Onlar nerede ve ben bu sohbeti nerede gerçekleştiriyordum? diye geçirdim aklımdan.
Aziz dostum;
"Üstad, daldın nereleri geziyorsun" diye sordu. Ona 12 Eylül sonrası yaşadıklarımı düşündüğümü anlattım.

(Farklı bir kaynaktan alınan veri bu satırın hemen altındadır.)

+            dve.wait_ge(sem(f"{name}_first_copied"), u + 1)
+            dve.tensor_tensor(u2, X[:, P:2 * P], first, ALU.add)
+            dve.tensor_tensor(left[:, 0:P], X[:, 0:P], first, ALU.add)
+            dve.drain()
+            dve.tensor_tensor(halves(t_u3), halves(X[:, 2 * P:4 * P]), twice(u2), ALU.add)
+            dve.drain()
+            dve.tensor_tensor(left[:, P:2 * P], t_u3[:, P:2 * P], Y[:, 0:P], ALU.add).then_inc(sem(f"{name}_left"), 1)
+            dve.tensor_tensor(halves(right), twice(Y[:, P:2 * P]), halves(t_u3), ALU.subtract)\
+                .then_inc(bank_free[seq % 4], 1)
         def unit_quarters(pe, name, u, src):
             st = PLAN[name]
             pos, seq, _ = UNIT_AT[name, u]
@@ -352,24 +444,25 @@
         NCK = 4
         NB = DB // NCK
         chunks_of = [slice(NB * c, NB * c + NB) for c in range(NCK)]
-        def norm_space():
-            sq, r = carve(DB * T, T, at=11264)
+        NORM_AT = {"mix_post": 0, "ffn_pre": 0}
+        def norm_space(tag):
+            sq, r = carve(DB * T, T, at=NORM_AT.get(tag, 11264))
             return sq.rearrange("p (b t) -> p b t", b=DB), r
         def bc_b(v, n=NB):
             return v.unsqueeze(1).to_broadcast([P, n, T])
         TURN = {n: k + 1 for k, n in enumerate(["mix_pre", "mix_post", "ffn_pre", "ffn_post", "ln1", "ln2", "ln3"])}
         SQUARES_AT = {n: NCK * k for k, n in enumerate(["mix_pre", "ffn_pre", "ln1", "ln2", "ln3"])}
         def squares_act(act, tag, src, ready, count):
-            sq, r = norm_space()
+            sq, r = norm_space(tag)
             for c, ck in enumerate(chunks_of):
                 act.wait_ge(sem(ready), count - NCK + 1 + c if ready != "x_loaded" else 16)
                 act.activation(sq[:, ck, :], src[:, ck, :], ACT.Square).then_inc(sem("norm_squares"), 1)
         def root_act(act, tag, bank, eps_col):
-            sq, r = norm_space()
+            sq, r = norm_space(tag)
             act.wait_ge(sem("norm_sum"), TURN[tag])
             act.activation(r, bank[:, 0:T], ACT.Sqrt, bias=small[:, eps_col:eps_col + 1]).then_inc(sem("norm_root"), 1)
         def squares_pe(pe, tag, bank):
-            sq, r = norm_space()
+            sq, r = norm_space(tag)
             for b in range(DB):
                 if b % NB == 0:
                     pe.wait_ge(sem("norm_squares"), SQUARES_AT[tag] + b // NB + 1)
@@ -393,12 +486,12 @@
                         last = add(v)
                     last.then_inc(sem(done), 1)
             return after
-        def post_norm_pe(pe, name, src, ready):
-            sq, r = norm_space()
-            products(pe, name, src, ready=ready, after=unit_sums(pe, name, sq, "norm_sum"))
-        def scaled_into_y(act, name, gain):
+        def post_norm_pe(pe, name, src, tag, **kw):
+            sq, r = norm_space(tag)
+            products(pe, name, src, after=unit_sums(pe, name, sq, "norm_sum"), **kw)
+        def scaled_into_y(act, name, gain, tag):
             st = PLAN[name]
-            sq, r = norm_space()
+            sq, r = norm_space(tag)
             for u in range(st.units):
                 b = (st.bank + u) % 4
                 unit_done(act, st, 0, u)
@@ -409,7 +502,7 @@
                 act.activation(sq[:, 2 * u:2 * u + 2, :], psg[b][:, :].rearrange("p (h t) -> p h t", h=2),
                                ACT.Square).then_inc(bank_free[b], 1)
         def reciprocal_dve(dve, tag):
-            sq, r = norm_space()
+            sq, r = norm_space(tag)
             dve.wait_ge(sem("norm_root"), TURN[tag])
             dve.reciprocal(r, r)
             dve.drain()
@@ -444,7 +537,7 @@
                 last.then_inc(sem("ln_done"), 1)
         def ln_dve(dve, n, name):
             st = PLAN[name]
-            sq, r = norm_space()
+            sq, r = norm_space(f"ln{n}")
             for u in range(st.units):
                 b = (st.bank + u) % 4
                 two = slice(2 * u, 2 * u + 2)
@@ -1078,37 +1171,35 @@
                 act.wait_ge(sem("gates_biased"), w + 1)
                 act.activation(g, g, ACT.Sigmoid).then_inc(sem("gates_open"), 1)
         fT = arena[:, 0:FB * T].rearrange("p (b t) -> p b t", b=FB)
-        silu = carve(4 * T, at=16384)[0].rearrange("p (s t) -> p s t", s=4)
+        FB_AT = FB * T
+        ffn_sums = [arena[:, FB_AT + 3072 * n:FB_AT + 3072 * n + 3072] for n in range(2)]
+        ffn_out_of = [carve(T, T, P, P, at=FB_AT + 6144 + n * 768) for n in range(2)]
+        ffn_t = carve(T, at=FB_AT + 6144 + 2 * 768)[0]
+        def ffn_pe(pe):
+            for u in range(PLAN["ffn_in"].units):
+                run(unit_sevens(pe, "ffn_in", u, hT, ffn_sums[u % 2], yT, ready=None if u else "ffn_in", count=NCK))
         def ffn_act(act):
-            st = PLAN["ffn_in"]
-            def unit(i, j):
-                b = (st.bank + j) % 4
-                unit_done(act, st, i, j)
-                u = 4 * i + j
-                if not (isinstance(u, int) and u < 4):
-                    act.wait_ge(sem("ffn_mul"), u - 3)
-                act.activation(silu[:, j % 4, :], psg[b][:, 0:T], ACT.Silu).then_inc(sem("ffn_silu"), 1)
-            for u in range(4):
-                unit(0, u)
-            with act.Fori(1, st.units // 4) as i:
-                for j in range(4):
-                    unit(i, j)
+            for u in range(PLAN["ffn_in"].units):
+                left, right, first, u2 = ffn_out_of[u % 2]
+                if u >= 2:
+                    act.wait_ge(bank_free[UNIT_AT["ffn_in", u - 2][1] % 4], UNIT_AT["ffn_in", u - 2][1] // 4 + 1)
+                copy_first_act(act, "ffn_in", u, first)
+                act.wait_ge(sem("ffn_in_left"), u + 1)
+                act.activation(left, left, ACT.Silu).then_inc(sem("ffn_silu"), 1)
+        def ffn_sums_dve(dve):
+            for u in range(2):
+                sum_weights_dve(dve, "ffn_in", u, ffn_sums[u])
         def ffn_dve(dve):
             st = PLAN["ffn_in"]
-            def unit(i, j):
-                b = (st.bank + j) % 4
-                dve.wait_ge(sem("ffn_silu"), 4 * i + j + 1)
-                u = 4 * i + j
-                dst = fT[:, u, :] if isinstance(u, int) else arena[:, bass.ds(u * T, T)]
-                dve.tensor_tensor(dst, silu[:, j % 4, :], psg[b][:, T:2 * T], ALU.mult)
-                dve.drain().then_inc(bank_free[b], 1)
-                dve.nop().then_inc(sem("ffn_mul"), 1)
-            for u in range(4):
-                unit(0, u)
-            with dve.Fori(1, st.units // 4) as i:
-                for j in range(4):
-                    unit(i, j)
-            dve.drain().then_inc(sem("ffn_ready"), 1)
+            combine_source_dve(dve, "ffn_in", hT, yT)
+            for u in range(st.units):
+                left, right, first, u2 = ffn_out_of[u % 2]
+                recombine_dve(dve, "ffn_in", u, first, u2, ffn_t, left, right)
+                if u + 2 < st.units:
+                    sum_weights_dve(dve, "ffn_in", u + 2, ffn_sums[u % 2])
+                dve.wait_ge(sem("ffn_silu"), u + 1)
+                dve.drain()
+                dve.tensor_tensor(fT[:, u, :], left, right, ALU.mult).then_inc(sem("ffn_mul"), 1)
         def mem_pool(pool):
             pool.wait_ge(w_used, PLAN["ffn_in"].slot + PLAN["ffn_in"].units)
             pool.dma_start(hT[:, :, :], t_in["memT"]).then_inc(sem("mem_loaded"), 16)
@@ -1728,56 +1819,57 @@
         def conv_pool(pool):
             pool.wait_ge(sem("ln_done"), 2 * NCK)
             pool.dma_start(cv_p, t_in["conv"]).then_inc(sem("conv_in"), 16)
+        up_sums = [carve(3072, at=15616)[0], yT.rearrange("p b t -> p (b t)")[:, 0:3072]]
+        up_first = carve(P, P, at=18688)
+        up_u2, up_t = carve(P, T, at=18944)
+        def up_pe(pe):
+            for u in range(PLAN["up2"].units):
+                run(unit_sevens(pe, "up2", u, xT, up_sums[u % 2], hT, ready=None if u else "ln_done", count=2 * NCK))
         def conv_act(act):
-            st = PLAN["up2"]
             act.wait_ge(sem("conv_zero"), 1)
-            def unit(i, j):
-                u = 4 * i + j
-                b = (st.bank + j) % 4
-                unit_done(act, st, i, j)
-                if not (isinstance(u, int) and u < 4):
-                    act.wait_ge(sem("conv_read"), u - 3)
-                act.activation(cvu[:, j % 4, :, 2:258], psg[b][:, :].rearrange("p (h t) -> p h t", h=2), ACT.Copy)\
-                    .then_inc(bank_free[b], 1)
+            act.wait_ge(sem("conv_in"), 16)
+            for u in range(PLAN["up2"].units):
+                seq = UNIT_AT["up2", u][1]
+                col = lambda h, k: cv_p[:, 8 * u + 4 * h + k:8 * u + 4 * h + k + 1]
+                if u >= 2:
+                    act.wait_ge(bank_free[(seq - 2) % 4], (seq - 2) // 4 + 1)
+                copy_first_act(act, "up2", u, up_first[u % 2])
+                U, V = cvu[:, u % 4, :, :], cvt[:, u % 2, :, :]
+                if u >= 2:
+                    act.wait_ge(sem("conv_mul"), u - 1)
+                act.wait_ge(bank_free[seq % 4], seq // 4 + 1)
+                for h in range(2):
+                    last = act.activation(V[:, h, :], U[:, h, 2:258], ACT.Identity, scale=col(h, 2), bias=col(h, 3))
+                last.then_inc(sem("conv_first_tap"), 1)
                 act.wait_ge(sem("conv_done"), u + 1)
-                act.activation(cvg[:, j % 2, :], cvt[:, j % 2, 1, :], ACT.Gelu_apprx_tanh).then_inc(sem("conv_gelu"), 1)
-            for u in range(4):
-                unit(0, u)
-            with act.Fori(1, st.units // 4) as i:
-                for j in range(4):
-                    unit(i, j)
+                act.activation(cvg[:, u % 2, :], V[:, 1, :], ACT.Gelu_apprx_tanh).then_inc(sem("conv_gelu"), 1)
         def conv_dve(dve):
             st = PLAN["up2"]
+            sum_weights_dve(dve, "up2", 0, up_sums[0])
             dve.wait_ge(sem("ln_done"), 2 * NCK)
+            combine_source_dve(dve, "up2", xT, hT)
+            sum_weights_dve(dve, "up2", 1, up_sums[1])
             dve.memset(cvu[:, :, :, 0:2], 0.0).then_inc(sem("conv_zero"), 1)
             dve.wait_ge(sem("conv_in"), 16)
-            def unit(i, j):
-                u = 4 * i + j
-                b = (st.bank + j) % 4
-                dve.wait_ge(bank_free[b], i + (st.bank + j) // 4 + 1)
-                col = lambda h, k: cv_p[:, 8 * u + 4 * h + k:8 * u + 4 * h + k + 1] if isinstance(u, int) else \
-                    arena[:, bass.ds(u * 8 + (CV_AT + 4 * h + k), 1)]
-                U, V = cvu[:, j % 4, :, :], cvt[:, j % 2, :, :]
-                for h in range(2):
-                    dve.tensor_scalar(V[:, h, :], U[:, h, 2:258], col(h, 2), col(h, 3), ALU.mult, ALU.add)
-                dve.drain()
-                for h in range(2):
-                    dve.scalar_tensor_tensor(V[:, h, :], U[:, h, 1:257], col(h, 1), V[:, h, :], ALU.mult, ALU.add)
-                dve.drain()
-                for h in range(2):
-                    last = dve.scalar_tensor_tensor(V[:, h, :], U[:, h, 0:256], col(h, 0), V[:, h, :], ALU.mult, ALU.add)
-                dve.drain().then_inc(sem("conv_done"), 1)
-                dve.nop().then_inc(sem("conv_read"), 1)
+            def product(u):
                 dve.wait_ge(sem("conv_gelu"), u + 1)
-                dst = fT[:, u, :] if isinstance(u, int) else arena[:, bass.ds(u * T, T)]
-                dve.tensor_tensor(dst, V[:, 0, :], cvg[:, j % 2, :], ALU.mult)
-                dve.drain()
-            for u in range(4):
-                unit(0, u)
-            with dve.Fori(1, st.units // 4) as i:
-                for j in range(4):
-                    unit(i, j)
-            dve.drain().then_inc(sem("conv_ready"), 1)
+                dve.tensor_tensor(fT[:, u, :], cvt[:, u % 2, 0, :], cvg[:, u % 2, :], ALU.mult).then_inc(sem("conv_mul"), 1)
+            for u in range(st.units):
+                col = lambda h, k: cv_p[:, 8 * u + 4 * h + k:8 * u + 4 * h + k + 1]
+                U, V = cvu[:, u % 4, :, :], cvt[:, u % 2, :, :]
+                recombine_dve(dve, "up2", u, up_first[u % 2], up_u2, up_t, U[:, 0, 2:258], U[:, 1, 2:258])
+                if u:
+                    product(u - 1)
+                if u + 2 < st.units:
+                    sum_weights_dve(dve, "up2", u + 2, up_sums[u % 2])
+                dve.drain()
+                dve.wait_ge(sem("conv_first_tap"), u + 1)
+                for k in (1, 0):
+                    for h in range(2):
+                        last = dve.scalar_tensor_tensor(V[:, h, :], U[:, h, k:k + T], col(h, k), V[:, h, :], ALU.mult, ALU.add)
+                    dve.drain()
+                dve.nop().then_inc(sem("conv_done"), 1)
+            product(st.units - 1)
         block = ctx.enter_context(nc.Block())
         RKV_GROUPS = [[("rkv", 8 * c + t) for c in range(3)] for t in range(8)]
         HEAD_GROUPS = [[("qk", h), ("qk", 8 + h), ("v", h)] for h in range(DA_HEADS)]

"Hatırlıyorsan yine böyle bir kış günüydü sabırsızlıkla beklediğim gün gelmişti ve bizim için o meşhur Diyarbakır kadayıfını alıp gelmiştiniz fakirhanemize. O daracık ama kutsanan evde tanışmıştık. Ben siyasal öğrencisiydim. Bir öğrenci evindeydik. Sohbet esnasında bana "kardeş yarın öbür gün okulu bitirip kaymakam, vali olacaksın nasıl bir idareci olmayı düşünüyorsun"? diye sormuştun. Yıl 1986 ve Rahmetli ÖZAL Başbakandı... " cevaben demiştim ki" diye devam etti aziz dost;
"Ben devlet memuru olmak istemiyorum. Sizi bu kadar mağdur eden devlet beni de hizmet etmekten mahrum eder demiştim. Bunun üzerine siz;
’Yapma, daha çok gençsin. Böyle karamsar bir yaklaşım içinde olma’ demiştin. Aradan yıllar geçmişti dostluğumuzun; 1992 yılının Mayısında okulunuzun bir programı vardı, Diyarbakır’da yine karşılaşıp program sonrası gece bana ömrümün en vazgeçemeyeceğim müjdesini verdin;
"Artık dostluğumuz ölümsüzleşmeli demiştiniz ve hayatımın en büyük sözünü, en harika yeminini, en doyumsuz sohbetini en inanılmaz paylaşımını yapmıştınız. Her dökülenden sonra yeniden yeşerdik ve şimdi dini, dili, ırkı, cinsiyeti, düşüncesi, toplumsal statüsü ne olursa olsun bütün insanların erdemli yaşamalarına katkı sunma derdindeyiz" diyerek sabaha kadar sohbet ettik.
Aziz dost;
"Şimdi deryada damla misali ’insanların (ayırım yapmadan) onurlu yaşamaları için’ koşturuyoruz. Yani diyorum ki;
Her kesin bir hesabı var. En iyi ve en doğru hesap ’insanlık’ merkez alınarak yapılan hesaptır" dedi.
Ben de;
Eyvallah, dedim.
Şimdi bakıyorum da hesapları Amed’den dönen MOSSAD’lar, hesabı BALYOZ gibi başlarına çarpanlar, hesapları "kıvrılmış bir yapraktan" dönenler...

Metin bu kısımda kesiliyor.